What is already known about this subject?

  • Health insurance benefit designs have significant implications for healthcare outcomes and costs.

What are the new findings?

  • We found that a pre-diabetes-specific health design was associated with lower rates of incident diabetes among US employees offered the plan as compared with control employees enrolled in standard health plans.

How might these results change the focus of research or clinical practice?

  • Novel disease-specific health plans may be a promising strategy to increase uptake of evidence-based care and lower rates of incident diabetes.

Background

Pre-diabetes is prevalent and can significantly increase lifetime risk of incident diabetes.1–3 In the USA, 84 million adults have pre-diabetes and up to 11% will progress to diabetes within 3 years.1 Large randomized trials have demonstrated that intensive lifestyle change and metformin can lower incident diabetes risk.4 Patients who are aware of their pre-diabetes diagnosis are more likely to make healthy lifestyle changes to lower their risk of diabetes.5 However, most patients with pre-diabetes are not aware of their diagnosis6–8 and uptake of evidence-based options to lower incident diabetes risk, such as intensive lifestyle intervention and metformin, remains low.

Innovative health insurance benefit designs that can (1) help increase pre-diabetes awareness and (2) incentivize patients and providers to use evidence-based diabetes prevention options may help address current gaps in pre-diabetes care.

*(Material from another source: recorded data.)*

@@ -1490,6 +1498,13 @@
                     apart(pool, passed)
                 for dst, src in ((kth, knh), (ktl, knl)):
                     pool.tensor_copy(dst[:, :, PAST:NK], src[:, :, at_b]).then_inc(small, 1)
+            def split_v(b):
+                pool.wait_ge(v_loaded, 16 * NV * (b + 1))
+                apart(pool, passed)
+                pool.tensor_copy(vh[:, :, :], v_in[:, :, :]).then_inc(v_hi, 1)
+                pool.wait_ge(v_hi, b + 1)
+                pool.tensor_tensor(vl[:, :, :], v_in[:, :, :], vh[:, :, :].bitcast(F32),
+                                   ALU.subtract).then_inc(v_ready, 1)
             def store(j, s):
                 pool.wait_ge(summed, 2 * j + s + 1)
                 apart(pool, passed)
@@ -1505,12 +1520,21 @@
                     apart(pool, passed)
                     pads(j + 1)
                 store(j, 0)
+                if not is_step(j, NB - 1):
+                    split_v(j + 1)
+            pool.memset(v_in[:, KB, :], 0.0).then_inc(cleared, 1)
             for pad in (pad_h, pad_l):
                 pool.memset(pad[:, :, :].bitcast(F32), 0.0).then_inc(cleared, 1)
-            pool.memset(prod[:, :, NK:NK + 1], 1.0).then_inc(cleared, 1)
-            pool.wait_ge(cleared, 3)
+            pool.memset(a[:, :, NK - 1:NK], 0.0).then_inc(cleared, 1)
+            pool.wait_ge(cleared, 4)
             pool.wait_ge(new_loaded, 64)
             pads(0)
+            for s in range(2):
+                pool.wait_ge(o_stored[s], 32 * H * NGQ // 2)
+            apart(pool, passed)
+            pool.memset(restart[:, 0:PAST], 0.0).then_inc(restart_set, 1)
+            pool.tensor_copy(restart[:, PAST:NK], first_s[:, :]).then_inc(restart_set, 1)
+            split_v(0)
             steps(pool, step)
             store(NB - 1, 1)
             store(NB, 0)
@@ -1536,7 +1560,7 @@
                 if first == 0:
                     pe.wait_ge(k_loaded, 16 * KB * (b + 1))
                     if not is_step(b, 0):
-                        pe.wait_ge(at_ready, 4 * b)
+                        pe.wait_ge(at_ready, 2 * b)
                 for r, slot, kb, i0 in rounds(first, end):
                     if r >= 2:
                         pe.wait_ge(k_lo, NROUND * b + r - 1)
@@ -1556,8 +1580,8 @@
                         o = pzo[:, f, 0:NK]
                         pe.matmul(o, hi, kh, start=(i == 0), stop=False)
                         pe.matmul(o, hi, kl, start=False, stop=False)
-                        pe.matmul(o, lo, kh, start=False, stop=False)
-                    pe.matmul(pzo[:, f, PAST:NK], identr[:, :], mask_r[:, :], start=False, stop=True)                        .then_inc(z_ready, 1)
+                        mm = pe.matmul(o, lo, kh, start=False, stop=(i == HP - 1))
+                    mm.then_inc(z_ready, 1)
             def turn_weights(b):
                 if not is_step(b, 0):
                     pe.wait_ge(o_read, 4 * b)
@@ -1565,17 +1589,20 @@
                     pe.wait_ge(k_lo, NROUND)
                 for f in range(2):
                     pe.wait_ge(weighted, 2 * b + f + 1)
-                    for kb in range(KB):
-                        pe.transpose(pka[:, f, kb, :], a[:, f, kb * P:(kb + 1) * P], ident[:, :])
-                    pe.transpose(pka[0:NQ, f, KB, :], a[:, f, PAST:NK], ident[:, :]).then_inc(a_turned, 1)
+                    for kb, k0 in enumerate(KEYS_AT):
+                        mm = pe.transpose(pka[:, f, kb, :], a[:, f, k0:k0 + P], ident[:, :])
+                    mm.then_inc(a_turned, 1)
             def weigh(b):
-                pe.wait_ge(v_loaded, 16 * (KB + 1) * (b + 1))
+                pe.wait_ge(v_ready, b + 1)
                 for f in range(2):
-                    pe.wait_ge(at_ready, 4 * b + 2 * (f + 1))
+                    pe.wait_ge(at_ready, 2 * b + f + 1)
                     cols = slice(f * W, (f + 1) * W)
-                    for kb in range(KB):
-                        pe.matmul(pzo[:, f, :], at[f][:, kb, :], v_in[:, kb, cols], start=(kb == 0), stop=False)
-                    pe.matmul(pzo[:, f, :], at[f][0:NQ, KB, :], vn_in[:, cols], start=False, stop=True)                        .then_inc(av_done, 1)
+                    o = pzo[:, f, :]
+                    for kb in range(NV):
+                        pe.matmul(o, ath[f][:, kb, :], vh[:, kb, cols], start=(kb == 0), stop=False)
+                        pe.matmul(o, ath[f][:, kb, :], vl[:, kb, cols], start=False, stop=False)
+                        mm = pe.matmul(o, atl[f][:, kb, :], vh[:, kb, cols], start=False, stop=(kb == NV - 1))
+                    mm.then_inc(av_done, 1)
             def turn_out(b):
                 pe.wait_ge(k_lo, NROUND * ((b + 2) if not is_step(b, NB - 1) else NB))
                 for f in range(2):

The Diabetes Health Plan (DHP) is the first disease-specific health plan in the USA for patients with diabetes and pre-diabetes (not to be confused with the Diabetes Prevention Program (DPP), which is a 12-month intensive lifestyle change program for adults at risk for diabetes). The DHP uses claims and laboratory data to identify employees who are likely to have pre-diabetes. Eligible employees and dependents are made aware of their pre-diabetes diagnosis as an eligibility requirement for DHP enrollment. The DHP also includes additional features such as quarterly scorecards to remind patients of the importance of an annual provider visits and follow-up hemoglobin A1c (HbA1c) testing.9 To increase access to evidence-based ambulatory care, the DHP also offers a variety of features such as reduced cost sharing for medications and office visits and free or low-cost resources for self-management support. As such, patients may be more willing and/or able to engage in recommended preventive care.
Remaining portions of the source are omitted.